Ağrısı olmayan ancak nefes zorluğu, halsizlik, bulantı, kusma ve terleme yaşayan kişilerde gizli kalp hastalığı olabileceğini söyleyen Prof. Dr. Bilal Boztosun “Bu hastalarda kalp krizine bağlı ölüm riski normal kalp krizi geçirenlere kıyasla 2 kat daha yüksek” dedi.
Halk arasında gizli kalp, tıbbi adıyla ‘sessiz iskemi’ye karşı uyaran Medipol Mega Üniversite Hastanesi’nden Kardiyoloji Bölüm Başkanı Prof. Dr.
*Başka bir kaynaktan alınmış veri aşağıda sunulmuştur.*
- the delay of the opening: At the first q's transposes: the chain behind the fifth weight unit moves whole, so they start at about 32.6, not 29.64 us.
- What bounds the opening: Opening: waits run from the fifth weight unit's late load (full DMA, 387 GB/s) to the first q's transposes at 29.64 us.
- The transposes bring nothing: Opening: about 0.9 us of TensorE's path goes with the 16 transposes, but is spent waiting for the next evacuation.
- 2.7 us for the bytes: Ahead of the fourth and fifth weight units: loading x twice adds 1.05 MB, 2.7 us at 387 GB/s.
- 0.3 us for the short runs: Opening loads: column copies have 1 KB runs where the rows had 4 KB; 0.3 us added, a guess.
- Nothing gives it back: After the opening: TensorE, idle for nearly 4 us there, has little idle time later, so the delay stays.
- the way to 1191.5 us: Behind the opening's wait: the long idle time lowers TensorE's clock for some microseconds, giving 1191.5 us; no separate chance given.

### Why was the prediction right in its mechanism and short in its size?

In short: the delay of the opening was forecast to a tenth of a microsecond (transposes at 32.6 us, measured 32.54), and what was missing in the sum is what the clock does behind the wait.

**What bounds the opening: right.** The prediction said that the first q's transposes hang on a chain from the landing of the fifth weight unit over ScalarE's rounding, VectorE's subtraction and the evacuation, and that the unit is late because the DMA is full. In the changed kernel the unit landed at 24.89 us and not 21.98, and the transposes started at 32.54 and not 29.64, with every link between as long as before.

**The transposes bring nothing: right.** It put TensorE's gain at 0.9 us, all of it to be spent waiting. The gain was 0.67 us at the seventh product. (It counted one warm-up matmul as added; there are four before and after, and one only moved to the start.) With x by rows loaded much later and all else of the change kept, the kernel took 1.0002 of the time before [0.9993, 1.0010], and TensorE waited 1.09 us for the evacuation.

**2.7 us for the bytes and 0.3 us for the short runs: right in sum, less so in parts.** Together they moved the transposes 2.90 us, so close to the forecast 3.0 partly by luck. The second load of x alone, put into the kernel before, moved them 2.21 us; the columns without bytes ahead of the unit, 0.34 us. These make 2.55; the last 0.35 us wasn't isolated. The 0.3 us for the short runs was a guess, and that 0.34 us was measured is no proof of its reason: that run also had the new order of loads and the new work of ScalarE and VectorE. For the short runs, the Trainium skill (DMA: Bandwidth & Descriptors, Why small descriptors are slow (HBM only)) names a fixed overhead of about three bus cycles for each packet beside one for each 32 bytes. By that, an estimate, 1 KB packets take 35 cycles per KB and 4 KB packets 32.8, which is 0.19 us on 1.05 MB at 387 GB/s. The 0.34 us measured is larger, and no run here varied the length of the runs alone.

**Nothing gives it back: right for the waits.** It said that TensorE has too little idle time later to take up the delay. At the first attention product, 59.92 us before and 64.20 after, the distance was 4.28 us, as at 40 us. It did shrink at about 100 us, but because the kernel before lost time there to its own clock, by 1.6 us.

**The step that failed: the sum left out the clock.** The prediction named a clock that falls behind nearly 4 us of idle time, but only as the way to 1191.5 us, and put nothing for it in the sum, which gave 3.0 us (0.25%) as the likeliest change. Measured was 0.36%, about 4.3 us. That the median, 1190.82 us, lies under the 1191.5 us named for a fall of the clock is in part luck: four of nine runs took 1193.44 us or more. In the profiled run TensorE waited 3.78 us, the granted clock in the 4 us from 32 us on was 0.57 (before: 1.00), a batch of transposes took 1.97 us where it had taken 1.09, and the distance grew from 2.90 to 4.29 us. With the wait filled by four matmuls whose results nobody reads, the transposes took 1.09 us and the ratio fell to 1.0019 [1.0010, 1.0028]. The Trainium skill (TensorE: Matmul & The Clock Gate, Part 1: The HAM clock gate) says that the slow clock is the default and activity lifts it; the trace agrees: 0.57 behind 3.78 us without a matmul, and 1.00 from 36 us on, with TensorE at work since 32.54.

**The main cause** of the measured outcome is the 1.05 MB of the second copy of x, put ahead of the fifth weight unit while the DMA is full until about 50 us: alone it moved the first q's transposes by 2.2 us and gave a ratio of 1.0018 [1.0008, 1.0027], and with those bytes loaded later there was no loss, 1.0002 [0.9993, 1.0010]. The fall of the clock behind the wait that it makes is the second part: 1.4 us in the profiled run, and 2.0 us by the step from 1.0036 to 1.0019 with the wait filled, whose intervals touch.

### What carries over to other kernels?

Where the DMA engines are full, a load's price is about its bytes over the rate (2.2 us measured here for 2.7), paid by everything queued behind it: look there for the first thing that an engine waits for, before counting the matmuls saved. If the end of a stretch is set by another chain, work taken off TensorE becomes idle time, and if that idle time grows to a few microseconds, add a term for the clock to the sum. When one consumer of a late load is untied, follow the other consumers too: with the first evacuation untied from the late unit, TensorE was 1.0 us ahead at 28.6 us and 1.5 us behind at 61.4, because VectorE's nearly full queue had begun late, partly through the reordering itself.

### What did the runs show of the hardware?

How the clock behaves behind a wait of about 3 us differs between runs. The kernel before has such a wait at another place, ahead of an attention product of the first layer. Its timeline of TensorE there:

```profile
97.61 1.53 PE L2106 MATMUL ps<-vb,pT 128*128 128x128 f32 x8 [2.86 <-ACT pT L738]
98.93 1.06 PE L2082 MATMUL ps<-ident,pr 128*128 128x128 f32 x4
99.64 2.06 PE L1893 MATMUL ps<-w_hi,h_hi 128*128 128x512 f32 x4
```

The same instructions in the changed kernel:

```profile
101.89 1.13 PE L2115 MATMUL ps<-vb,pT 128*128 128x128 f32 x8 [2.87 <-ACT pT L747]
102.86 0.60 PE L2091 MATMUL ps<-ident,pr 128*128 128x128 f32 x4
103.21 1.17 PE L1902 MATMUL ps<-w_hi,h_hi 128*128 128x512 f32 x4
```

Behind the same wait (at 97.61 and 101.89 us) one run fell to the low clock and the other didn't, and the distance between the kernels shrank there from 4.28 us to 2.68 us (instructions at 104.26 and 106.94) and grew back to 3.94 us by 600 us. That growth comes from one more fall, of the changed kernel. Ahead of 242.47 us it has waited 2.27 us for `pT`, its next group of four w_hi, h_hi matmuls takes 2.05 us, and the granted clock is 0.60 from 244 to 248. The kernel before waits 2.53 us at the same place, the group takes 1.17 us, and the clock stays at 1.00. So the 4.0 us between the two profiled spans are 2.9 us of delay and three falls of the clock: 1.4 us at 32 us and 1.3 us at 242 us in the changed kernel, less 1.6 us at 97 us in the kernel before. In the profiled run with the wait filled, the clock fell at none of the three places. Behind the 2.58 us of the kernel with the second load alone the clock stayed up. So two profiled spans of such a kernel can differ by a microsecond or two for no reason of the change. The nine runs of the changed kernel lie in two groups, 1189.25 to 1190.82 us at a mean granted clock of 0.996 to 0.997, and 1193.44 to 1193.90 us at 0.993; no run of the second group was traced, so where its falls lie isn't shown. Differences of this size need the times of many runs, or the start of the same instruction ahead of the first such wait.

Bilal Boztosun, risk altındakilerin şikayetleri olmasa bile düzenli olarak kontrole gitmeleri gerektiğini söyledi.
Prof. Dr. Boztosun, kalp damarlarında tıkanıklığı olan kişilerin özellikle efor esnasında ağrıyı hissederek dinlenmeye geçtiğine işaret ederek şu bilgileri verdi:
“Bu uyarı sayesinde kendilerini zorlamaktan kaçınarak doktora daha erken başvurabilir. Ancak gizli kalp hastalığı olanlarda göğüs ağrısı gibi erken uyarı mekanizması olmadığı için istirahate geçmezler, spor yapmaya ya da kalbi zorlamaya devam ederler. Bu da kalp krizinin oluşmasına zemin hazırlar. Bu sebeple gizli kalp hastalığı olanlar doktora geç başvurur. Bu hastalarda kalp krizine bağlı ölüm riski normal kalp krizi geçirenlere kıyasla en az 2 kat daha yüksek.”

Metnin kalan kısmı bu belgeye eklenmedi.